食事後、ブラーチは口をナフキンで拭きながら、ふと、フランに問う。


「どうしてこのような調理法をしたんだ?」


「え?いろんな味や調理法を楽しんで欲しいと思ったから、かな?」


「何故?」


「うーん、ブラーチさん、鶏肉が好き、って言って献立は特に指定しなかったかから、鶏肉っていう食材が好きだと思ったんだ」


たしかに、リクエストは鶏肉のフルコース。焼き鳥でも、フライドチキンでもなく、鶏肉という食材の指定だった。

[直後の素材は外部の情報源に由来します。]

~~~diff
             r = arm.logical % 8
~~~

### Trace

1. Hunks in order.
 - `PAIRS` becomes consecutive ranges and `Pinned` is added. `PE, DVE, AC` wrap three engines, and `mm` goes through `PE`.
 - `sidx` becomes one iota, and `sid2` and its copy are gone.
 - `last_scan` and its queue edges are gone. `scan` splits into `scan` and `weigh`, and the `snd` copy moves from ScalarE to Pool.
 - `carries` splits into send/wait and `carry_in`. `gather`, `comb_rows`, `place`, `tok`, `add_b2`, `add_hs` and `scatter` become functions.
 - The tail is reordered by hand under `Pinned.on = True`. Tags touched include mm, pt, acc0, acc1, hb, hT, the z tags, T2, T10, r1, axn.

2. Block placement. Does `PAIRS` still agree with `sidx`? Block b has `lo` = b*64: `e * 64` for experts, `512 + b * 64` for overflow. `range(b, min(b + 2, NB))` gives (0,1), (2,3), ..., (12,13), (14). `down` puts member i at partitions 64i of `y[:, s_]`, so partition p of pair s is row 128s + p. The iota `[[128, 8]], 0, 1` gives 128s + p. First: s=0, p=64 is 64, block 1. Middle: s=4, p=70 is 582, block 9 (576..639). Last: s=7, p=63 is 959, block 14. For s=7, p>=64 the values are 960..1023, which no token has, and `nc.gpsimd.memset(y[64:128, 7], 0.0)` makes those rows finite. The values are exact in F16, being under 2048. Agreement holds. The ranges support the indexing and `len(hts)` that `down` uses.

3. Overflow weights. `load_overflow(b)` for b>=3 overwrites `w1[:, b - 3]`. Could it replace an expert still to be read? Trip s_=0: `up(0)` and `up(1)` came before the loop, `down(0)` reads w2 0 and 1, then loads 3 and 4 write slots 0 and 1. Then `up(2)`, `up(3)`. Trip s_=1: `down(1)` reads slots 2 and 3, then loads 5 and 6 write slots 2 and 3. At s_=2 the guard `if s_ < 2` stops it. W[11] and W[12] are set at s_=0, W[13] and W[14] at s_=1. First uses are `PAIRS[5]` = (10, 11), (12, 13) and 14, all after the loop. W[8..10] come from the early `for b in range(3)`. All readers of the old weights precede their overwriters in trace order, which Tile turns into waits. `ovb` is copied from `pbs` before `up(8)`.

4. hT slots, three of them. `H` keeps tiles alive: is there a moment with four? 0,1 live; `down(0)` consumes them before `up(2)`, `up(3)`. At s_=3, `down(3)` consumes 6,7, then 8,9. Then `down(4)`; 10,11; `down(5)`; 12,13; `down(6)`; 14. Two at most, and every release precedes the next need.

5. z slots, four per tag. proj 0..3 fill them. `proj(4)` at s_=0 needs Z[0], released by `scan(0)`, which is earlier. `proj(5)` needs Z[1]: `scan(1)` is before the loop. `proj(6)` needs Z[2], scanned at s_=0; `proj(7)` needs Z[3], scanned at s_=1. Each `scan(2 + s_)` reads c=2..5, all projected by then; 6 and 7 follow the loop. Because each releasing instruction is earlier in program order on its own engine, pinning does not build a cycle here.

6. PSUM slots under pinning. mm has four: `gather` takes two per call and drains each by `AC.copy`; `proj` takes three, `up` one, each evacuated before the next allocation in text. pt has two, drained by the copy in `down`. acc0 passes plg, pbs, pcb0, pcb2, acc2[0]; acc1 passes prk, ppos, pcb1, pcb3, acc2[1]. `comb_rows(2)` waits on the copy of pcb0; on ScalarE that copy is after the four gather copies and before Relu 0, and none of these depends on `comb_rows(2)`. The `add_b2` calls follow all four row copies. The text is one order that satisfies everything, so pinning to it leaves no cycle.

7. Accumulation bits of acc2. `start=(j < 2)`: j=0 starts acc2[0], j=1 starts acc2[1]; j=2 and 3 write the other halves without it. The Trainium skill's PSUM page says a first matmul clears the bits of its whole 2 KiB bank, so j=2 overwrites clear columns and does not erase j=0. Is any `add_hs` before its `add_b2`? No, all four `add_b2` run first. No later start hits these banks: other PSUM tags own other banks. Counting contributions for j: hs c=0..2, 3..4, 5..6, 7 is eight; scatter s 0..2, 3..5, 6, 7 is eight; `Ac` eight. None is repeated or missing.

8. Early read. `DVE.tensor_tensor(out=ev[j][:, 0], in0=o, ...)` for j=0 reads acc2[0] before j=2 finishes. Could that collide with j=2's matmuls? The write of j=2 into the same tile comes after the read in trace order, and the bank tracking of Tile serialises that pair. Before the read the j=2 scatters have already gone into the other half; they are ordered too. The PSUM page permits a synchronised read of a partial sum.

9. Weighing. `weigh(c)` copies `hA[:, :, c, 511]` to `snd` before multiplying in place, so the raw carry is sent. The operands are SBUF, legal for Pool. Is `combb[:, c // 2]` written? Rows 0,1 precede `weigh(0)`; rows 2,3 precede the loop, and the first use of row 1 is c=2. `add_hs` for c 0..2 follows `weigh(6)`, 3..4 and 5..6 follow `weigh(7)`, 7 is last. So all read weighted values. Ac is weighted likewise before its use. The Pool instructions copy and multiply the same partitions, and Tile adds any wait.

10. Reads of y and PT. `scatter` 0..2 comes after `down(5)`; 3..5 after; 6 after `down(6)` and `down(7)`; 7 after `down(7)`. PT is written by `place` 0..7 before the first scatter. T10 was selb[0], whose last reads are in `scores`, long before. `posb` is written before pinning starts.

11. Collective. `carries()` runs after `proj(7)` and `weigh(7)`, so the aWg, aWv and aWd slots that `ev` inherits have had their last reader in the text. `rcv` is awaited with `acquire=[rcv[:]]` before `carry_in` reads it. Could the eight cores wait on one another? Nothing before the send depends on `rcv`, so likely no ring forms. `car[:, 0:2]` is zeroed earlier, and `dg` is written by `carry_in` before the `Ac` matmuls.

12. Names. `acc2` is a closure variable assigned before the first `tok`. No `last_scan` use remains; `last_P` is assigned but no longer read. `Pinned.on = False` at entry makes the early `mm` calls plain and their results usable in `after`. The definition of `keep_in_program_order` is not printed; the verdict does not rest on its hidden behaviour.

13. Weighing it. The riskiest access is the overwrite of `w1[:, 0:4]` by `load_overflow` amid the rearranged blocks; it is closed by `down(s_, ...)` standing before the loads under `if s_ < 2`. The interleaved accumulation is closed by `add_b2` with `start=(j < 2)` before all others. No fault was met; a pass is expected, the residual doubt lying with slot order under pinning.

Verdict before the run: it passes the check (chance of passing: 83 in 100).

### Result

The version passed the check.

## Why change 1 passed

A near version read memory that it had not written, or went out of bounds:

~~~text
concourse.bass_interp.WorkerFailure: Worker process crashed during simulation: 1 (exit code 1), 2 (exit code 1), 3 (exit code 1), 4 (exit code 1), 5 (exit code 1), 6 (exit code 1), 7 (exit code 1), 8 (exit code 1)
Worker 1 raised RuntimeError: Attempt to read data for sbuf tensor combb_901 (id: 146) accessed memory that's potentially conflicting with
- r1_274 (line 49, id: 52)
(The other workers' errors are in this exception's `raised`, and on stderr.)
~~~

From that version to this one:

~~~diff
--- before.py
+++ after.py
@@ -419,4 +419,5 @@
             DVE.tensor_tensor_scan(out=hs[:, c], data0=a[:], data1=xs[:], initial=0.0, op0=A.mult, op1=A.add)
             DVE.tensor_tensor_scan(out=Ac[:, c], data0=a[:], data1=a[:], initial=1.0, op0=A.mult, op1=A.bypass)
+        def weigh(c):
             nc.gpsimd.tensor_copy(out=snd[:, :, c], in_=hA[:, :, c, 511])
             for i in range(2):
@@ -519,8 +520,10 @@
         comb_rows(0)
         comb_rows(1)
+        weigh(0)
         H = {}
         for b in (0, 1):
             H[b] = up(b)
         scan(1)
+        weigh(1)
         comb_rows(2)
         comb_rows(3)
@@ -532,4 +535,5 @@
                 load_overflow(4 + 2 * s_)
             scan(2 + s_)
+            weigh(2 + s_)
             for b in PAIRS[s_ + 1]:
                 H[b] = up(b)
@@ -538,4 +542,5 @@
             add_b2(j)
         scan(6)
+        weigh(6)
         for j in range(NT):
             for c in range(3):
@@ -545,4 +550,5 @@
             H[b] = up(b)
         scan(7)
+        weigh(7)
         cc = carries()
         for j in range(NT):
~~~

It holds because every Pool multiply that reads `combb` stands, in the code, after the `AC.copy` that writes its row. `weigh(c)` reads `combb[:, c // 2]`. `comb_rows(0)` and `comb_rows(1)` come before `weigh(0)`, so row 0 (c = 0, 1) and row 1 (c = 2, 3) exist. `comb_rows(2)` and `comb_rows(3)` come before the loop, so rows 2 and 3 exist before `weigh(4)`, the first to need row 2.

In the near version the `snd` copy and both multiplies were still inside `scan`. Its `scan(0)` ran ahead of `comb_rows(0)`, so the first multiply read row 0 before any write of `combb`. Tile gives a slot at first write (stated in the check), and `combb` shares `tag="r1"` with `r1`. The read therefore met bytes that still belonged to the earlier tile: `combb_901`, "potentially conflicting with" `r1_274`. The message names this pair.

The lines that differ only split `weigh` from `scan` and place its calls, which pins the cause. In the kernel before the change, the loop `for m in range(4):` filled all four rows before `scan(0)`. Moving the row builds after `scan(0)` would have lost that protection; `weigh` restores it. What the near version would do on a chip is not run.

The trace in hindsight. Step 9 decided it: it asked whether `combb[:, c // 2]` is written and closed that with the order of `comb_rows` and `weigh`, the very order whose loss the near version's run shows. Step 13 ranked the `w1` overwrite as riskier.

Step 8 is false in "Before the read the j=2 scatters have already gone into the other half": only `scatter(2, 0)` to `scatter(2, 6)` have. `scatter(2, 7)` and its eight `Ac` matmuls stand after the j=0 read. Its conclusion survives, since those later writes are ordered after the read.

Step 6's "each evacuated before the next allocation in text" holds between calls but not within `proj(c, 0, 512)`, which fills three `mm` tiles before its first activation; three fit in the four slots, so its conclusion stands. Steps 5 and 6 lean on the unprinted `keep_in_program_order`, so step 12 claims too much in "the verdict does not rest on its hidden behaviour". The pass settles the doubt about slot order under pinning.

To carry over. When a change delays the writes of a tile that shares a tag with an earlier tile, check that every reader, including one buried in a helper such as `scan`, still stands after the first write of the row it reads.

「だから、特定のメニューにするよりも、鶏肉をいろんな楽しみ方が出来る料理の方が良いかと思って……」


「なるほどな」


ブラーチは満足そうに笑う。


「あっ、苦手なものあったらごめんなさい!ちゃんと聞いておけばよかったね」


だが、フランは気を遣ったのか、謝った。

その様子を見てリュクレーヌが笑いながら、フランの肩に手を置いた。


「あぁ、大丈夫だよ。コイツ、鶏なら何でも好きだから!昔鳥刺しで当たったけどな」


「えぇっ!?」


「余計な事を言うな」


鶏肉を、調理せずそのまま食べたらどうなるのだろう?と疑問に思った幼いブラーチ少年は好奇心のまま行動に移した。

そして、当然のように食あたりを起こしたのだ。


「それにしても、フランは本当に気が利くな」


幼い頃の過ちを暴露され、居心地の悪いブラーチは話題を転換しようとした。


「いやぁ、そんな事は……あ、コーヒーのお代わり要ります?」


「あぁ、ありがとう」


フランはブラーチの持つカップに黒い液体を注ぐ。

紅茶にはない、深みのあるアロマが漂った。


リュクレーヌフランの方をまじまじと見ながら、「たしかに」と口にする。


「フランはたまに一言多いけど、気は利くし、戦闘時も状況判断とかうまいなって思う」


「え?そ、そうかな」


冷静に、フランの長所を述べた。

気が利くから助手として家の事も任せられる。

リュクレーヌが家事をできないのもあるが。


それだけではない。マスカとの戦闘時も、隙をついたカウンター攻撃や、相手の動きを先読みして攻撃をかわすのも巧い。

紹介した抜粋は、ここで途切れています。